August 9, 2007

India, 8/9.

Guru "For six days starting Friday, a handful of Los Angeles venues will play host to venerable actors from India (even the couple dubbed 'the Brangelina of India'), some of the country's best-known movies, a parade of fashion models dressed in rustling embroidered silks and workshops helmed by some of India's more prominent artists," writes Kavita Daswani, opening a Los Angeles Times package on "India Splendor, a multicultural event... designed to showcase the film, fashion, art - and even spirituality - of India." More on the lineup and on LA-area Indians, "a demographic being catered to by a number of promoters organizing Bollywood-inspired dance nights, hoping to draw in crowds homesick for the film music, pop videos and people of their native country."

Updated through 8/11.

"The studio behind Saawariya, Sony Pictures Entertainment, is the first in a wave of American studios to produce their own kaleidoscopic Bollywood musicals," writes Anand Giridharadas. "The American studios are keen to make money in India, but in a nation where $19 of every $20 spent at the box office goes to indigenous films, the studios are deciding to join Bollywood, not conquer it with their American-made fare."
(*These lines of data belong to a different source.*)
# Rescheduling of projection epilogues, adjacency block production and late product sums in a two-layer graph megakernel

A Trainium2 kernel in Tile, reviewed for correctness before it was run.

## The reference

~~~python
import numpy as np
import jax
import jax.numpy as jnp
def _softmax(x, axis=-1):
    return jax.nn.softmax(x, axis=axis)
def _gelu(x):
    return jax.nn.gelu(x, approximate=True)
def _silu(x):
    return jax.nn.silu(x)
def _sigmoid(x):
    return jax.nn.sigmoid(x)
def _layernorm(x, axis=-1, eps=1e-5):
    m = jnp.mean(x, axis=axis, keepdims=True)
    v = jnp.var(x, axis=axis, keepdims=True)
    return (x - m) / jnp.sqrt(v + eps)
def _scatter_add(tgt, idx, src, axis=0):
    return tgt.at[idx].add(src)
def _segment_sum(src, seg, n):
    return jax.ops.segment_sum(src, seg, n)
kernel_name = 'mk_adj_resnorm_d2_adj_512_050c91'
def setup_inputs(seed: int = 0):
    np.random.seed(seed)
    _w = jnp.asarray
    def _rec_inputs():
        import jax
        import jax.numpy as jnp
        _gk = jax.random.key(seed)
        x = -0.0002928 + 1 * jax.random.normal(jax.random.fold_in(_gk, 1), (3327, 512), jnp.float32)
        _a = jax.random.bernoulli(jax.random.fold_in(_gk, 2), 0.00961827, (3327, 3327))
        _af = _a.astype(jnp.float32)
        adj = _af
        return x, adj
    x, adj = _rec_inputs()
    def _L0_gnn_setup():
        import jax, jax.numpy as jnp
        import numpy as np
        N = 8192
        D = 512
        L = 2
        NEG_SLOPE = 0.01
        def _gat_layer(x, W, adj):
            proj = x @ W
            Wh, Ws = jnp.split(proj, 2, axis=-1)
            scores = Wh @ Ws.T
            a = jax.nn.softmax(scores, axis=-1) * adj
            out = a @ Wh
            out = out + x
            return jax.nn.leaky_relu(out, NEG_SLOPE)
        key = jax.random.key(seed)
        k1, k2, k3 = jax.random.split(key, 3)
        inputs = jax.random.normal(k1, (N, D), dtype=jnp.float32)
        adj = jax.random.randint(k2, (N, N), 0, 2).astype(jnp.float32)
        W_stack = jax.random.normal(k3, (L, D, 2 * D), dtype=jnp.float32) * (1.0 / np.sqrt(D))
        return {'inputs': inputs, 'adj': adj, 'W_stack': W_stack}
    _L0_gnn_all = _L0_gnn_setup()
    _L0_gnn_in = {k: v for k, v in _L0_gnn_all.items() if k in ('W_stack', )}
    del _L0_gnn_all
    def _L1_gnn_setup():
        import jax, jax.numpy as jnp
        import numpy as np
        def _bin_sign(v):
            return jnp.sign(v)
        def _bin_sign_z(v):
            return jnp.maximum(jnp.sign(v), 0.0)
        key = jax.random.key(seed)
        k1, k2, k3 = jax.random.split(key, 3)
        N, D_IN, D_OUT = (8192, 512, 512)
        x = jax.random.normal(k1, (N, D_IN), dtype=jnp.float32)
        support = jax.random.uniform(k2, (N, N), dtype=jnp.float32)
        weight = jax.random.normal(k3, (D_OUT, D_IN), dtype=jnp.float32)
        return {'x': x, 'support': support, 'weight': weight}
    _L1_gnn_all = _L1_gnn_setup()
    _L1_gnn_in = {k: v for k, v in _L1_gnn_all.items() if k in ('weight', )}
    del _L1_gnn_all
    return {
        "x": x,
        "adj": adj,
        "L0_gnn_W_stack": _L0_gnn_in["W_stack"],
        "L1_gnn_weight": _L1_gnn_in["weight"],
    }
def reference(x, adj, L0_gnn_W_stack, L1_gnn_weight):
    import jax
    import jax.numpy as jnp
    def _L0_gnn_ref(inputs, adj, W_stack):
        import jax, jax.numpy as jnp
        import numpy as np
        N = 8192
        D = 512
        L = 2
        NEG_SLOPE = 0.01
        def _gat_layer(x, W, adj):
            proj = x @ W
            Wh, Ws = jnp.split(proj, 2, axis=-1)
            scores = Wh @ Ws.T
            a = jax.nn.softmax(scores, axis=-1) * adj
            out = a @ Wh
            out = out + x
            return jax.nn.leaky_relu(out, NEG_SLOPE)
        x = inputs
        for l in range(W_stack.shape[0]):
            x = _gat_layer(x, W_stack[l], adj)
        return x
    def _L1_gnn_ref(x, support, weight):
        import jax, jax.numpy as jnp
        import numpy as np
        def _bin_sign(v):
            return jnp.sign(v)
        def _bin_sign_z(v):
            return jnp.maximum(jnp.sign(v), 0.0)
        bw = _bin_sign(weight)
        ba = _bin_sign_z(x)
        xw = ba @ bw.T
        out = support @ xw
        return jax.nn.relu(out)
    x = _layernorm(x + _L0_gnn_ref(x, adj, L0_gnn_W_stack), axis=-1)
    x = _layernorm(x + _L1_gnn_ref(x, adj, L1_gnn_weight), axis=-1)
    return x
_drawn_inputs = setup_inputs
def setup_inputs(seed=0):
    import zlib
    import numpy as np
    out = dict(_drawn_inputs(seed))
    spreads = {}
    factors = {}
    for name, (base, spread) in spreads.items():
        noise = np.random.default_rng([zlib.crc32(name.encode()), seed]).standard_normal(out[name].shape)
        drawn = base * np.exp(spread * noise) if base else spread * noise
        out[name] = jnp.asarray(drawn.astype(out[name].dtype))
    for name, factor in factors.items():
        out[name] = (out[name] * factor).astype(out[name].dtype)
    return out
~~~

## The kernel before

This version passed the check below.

Also in the New York Times, Andy Webster reviews Cash, "a Bollywood caper providing abundant proof that Hollywood pictures have no monopoly on ostentatious wealth, or, to use a spent expression, bling."

"It seems safe to assume that most viewers of Ezham Mudra, a film by Indian director Rajeev Nath, will be unaware that they are watching Casablanca in disguise," writes the Guardian's Xan Brooks.

For further clicking, do see Alison Willmore's latest round up at the IFC News Blog: "Bollywood, Lollywood, Nollywood."

Online listening tip. Anupama Chopra on the Leonard Lopate Show, talking about her book, King of Bollywood.

Update: "It's been 60 years since India won its independence and the country of Mahatma Gandhi is now on track to becoming a global power. But the country's new prosperity remains elusive for many, with millions of farmers still leading lives of abject misery. Spiegel visits five very different places to see what India's future holds."

Update, 8/10: Richard Attenborough's Gandhi "told the story of Gandhi as the father of a nation; now a new film, Gandhi, My Father, reveals the extraordinary story of the son and the man he described as 'the greatest father you can have but the one father I wish I did not have,'" writes Sarfraz Manzoor. "The film's release coincides with the publication of a monumental new biography by Rajmohan Gandhi, a historian and grandson of the Mahatma."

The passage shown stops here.